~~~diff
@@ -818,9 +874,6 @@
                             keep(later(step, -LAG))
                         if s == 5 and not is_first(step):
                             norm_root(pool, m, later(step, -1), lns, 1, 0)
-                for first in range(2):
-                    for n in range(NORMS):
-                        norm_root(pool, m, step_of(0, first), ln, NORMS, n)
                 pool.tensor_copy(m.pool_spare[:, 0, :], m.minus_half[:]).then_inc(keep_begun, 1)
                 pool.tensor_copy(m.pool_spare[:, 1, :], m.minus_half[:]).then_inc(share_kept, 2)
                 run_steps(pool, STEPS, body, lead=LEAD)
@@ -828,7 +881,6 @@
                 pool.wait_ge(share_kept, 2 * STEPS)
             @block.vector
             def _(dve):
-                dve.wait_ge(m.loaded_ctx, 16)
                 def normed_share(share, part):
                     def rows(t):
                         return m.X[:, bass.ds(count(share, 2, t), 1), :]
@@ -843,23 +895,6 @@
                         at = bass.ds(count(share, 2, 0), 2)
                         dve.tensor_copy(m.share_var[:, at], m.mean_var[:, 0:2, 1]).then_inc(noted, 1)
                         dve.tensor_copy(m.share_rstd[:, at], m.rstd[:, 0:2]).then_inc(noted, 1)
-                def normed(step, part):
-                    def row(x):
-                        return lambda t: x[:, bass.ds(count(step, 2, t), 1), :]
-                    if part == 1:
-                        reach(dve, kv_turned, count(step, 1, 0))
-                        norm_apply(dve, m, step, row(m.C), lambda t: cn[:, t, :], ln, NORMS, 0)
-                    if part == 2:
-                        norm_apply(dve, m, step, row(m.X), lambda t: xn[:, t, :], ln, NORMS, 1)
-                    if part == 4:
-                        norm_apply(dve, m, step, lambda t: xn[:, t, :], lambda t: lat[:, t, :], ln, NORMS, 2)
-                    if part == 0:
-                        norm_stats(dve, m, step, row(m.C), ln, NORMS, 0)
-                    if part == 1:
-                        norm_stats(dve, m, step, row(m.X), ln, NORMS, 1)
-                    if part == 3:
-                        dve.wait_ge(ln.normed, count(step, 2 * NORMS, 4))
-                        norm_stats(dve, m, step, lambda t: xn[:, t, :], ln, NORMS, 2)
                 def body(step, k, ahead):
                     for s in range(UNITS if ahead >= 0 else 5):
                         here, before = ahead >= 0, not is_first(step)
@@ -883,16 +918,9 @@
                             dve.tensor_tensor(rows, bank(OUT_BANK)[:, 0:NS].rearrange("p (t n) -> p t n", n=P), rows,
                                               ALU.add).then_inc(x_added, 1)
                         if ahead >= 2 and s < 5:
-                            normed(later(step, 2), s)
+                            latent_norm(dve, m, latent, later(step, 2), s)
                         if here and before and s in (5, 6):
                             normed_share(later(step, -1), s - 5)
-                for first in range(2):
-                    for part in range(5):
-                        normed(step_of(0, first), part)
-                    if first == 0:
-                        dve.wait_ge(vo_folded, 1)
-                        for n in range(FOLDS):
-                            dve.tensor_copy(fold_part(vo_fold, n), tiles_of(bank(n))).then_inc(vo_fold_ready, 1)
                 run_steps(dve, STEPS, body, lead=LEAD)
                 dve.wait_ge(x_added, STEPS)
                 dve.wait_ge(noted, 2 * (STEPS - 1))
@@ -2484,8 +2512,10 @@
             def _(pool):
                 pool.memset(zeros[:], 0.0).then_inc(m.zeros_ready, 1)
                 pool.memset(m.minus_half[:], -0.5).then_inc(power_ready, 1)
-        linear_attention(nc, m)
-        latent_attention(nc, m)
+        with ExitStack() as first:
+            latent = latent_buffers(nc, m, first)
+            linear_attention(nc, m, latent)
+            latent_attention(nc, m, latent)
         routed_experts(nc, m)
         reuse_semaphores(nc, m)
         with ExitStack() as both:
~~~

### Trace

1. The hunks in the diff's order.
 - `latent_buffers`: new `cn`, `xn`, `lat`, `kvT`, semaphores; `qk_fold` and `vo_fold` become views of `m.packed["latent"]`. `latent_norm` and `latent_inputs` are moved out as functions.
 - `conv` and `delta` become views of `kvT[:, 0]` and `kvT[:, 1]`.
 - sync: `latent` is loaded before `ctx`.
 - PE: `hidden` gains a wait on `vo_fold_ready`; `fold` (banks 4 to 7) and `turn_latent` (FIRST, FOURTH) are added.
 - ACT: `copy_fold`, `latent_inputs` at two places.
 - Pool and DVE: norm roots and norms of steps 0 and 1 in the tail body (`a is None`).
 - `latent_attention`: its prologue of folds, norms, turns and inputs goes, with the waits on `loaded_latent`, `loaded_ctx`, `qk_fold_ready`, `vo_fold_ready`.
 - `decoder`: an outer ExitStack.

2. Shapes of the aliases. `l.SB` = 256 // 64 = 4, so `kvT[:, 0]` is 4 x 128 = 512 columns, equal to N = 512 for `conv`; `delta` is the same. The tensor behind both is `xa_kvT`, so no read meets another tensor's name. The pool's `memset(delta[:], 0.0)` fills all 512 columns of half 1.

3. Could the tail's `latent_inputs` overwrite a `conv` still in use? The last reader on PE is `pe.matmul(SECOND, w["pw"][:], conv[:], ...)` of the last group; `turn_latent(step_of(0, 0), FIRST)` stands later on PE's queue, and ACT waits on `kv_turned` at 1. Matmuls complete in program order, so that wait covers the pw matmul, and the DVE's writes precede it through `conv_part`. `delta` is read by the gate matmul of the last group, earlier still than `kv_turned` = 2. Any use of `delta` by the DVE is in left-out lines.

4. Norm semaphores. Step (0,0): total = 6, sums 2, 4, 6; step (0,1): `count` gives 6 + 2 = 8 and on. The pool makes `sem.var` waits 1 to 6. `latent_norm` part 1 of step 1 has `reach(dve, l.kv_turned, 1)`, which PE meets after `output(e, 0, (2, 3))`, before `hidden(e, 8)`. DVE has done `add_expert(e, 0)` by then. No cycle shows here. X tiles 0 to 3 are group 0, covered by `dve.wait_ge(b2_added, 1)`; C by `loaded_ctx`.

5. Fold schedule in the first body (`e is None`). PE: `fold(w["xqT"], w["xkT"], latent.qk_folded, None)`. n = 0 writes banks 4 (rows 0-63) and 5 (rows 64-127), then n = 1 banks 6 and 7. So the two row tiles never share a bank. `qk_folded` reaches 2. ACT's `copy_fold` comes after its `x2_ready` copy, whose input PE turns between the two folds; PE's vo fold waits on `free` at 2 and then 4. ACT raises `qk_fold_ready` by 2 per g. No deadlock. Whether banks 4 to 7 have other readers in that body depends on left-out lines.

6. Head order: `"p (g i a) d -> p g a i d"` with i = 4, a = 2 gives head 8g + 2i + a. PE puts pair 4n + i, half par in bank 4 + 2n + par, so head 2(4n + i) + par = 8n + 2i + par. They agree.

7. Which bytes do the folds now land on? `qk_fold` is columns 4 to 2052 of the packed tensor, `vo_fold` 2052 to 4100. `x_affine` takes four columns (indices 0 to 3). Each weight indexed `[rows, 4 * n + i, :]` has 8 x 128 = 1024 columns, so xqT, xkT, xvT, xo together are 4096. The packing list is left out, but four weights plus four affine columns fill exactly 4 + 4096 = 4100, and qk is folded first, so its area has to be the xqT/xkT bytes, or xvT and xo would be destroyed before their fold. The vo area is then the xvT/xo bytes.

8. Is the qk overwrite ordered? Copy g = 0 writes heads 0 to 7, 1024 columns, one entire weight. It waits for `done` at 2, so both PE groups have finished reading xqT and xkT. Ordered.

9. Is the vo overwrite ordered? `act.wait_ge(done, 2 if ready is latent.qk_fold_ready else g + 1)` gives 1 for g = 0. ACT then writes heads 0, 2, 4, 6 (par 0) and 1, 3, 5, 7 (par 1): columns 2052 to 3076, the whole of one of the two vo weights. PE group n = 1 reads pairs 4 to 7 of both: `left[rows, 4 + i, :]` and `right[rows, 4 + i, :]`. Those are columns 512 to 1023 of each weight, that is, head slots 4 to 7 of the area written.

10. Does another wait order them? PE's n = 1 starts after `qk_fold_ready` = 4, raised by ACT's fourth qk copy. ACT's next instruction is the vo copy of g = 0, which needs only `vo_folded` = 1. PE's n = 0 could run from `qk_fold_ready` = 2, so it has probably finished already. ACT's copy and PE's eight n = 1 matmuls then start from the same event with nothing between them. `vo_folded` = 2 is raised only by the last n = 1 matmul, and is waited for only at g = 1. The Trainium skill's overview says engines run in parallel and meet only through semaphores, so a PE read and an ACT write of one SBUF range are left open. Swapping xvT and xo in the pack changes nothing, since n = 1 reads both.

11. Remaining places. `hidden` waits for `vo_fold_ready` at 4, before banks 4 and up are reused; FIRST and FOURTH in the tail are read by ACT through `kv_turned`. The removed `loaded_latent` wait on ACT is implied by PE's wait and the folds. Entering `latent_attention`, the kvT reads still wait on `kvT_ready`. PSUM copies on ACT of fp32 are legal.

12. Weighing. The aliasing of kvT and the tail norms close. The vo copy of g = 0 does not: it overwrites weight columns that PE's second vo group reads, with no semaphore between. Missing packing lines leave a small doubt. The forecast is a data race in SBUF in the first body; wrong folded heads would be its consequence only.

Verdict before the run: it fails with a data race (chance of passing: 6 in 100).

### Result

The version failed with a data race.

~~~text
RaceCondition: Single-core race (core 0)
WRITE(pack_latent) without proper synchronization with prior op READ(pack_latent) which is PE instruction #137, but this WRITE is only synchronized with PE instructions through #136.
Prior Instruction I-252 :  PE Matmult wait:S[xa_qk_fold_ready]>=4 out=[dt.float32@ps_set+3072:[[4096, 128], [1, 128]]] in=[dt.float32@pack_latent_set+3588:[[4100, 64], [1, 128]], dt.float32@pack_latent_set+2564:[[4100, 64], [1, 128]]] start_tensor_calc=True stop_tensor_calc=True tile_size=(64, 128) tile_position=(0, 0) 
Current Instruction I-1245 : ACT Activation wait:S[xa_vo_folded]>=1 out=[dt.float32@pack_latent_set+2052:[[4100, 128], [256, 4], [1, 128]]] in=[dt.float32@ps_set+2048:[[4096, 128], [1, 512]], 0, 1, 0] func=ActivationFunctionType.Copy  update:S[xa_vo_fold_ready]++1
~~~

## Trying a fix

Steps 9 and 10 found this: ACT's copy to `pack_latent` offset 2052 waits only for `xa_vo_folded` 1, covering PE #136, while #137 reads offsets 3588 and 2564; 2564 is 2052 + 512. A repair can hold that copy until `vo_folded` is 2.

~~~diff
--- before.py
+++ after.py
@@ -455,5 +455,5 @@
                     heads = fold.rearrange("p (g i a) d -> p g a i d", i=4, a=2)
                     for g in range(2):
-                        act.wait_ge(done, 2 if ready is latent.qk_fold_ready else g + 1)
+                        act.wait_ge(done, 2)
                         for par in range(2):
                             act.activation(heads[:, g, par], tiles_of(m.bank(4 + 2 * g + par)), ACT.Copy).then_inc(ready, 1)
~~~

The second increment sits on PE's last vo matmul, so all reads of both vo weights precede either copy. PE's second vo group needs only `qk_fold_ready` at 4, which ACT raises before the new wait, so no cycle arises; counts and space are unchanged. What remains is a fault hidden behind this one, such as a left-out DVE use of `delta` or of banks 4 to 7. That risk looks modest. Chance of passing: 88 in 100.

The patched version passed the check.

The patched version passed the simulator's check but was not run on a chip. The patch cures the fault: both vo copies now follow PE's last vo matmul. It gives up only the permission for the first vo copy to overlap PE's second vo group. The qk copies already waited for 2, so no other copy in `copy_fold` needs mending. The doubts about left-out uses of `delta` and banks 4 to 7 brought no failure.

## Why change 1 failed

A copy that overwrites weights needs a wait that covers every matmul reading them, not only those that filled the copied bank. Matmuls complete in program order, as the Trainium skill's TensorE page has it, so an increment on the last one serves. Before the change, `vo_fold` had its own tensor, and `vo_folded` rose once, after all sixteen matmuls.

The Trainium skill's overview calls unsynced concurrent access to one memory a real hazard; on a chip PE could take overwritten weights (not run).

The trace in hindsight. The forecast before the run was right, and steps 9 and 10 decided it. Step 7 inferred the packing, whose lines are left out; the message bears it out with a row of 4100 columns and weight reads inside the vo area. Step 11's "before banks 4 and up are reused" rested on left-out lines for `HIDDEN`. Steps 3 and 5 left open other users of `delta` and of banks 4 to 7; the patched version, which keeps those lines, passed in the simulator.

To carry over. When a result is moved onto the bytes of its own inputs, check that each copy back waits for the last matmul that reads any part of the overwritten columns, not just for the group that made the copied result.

════

Reproduce exactly the entries above, limited to the lines from the one with "its prologue of" through the one with "2. Shapes of", both included.

(SOLUTION TO THIS TASK):
 - `latent_attention`: its prologue of folds, norms, turns and inputs goes, with the waits on `loaded_latent`, `loaded_ctx`, `qk_fold_ready`, `vo_fold_ready`.
 - `decoder`: an outer ExitStack.

2. Shapes of the aliases. `l.SB` = 256 // 64 = 4, so `kvT[:, 0]` is 4 x 128 = 512 columns, equal to N = 512 for `conv`; `delta` is the same. The tensor behind both is `xa_kvT`, so no read meets another tensor's name. The pool's `memset(delta[:], 0.0)` fills all 512 columns of half 1.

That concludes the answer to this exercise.